Can the periodic spectral modulations of the 236 SETI candidate Sloan Survey stars be due to Dark Matter effects?

TL;DR

This paper proposes that the periodic spectral modulations observed in 236 stars may be indirect evidence of axion-like dark matter within stars, challenging the extraterrestrial intelligence interpretation.

Contribution

It introduces the idea that stellar spectral modulations could be caused by bosonic axion-like dark matter fields inside stars, providing a new potential method for dark matter detection.

Findings

Spectral modulations match axion mass range (50 to 2400 μeV).

Modulations are absent in stars with convective nuclei.

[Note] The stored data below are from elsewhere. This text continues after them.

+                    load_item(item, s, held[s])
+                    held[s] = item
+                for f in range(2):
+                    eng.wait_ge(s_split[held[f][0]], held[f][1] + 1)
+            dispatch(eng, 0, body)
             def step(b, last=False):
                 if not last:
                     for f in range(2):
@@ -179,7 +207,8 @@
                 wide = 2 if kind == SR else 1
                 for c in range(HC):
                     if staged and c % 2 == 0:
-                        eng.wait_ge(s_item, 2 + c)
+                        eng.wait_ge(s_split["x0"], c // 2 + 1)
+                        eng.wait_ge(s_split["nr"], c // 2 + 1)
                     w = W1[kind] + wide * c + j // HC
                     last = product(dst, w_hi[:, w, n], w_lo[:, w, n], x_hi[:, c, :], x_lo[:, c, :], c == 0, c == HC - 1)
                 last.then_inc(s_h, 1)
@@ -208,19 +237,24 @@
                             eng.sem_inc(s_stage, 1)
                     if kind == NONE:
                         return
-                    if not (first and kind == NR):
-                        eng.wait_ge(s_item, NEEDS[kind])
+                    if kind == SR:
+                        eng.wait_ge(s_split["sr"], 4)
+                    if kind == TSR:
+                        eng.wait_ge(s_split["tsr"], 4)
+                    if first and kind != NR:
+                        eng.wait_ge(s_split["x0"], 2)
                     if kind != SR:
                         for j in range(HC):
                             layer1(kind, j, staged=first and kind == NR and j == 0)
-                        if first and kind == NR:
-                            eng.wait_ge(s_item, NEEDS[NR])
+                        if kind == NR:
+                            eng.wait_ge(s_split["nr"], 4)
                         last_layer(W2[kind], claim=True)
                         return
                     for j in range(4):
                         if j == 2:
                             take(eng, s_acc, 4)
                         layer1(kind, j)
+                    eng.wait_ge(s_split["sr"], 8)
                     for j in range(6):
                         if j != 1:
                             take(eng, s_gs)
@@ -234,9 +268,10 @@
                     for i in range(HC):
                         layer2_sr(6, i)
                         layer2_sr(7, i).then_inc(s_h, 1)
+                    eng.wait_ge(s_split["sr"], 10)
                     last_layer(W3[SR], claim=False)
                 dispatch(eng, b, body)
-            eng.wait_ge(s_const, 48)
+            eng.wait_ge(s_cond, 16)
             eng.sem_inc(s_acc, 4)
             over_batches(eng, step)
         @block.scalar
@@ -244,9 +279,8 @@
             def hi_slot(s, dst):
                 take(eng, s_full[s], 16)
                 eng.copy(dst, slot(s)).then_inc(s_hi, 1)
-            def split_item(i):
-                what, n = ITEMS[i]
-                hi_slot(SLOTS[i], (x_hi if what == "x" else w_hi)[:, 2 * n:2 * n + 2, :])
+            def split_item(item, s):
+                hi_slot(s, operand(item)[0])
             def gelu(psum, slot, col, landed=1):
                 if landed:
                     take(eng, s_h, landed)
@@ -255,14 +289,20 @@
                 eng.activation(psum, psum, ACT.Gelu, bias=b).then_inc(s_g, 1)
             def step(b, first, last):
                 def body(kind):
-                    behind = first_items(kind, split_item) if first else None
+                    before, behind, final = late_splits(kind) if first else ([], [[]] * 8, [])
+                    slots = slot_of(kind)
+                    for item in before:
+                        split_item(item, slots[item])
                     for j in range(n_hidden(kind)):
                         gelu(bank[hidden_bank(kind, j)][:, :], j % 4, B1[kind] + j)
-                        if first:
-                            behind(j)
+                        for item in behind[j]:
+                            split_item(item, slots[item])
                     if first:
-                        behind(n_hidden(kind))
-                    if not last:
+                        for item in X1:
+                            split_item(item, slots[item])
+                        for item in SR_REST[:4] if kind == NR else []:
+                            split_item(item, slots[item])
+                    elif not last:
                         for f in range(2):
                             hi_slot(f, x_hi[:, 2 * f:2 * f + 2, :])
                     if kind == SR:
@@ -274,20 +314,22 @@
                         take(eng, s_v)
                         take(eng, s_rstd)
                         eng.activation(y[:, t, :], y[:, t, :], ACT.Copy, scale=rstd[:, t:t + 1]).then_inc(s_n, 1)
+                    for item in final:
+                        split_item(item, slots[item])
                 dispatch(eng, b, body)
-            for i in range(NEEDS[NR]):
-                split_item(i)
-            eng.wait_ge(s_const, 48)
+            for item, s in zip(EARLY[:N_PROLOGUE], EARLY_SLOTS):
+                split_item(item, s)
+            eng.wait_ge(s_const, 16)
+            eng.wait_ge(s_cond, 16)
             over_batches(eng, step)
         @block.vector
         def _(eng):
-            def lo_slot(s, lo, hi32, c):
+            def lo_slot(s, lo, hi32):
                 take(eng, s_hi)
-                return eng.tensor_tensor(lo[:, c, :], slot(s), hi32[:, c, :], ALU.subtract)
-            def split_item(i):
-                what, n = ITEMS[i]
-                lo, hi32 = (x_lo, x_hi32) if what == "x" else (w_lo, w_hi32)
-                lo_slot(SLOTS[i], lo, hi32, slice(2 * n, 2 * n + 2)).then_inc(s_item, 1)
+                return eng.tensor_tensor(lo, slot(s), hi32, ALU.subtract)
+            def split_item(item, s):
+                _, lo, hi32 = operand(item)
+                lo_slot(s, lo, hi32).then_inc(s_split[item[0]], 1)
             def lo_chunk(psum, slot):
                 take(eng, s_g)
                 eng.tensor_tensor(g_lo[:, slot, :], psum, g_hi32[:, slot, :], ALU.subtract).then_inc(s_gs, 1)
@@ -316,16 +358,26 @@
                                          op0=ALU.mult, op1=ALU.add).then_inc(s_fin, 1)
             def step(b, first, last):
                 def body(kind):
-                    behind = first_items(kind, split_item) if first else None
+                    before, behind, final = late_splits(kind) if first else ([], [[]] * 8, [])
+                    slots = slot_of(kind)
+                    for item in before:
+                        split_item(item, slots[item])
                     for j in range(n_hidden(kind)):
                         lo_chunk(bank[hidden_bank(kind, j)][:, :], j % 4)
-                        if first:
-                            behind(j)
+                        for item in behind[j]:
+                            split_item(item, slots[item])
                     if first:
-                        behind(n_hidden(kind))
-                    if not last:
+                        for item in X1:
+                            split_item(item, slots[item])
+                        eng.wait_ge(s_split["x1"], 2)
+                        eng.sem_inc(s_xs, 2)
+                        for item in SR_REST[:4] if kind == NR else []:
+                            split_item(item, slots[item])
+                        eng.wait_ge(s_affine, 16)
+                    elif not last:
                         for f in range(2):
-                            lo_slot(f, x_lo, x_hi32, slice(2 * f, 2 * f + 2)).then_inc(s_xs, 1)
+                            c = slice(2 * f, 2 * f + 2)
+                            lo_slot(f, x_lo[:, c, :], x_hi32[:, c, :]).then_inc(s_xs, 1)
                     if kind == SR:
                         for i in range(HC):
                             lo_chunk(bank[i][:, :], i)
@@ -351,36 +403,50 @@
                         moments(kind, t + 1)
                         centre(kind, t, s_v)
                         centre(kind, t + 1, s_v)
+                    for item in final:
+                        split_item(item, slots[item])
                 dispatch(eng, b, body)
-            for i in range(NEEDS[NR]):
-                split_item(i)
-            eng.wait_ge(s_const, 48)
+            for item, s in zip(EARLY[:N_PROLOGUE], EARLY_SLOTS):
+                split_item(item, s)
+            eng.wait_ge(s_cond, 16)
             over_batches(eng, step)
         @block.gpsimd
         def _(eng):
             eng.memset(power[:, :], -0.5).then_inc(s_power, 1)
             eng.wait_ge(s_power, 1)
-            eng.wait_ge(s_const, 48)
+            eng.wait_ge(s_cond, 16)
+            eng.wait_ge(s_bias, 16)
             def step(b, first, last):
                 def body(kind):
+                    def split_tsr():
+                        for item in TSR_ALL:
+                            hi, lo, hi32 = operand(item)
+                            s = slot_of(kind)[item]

Results align with recent lattice QCD predictions.

Abstract

The search for dark matter (DM) is one of the most active and challenging areas of current research. Possible DM candidates are ultralight fields such as axions and weak interacting massive particles (WIMPs). Axions piled up in the center of stars are supposed to generate matter/DM configurations with oscillating geometries at a very rapid frequency, which is a multiple of the axion mass $m_B$ [1,2]. Borra and Trottier recently found peculiar ultrafast periodic spectral modulations in $236$ main sequence stars in the sample of $2.5$ million spectra of galactic halo stars of the Sloan Digital Sky Survey that were interpreted as optical signals from extraterrestrial civilizations, possible candidates for the search for extraterrestrial intelligence (SETI) program [3]. We argue, instead, that this could be the first indirect evidence of bosonic axion-like DM fields inside main sequence stars, with a stable radiative nucleus, where a stable DM core can be hosted. These oscillations were not observed in earlier stellar spectral classes probably because of the impossibility of starting a stable oscillatory regime due to the presence of chaotic motions in their convective nuclei. The axion mass values, $(50 < m_B < 2.4 \times 10^{3})~ \mathrm{\mu eV}$, obtained from the frequency range observed by Borra and Trottier, $(0.6077< f <0.6070$) THz, agree with the recent theoretical results from high-temperature lattice quantum chromodynamics [4,5].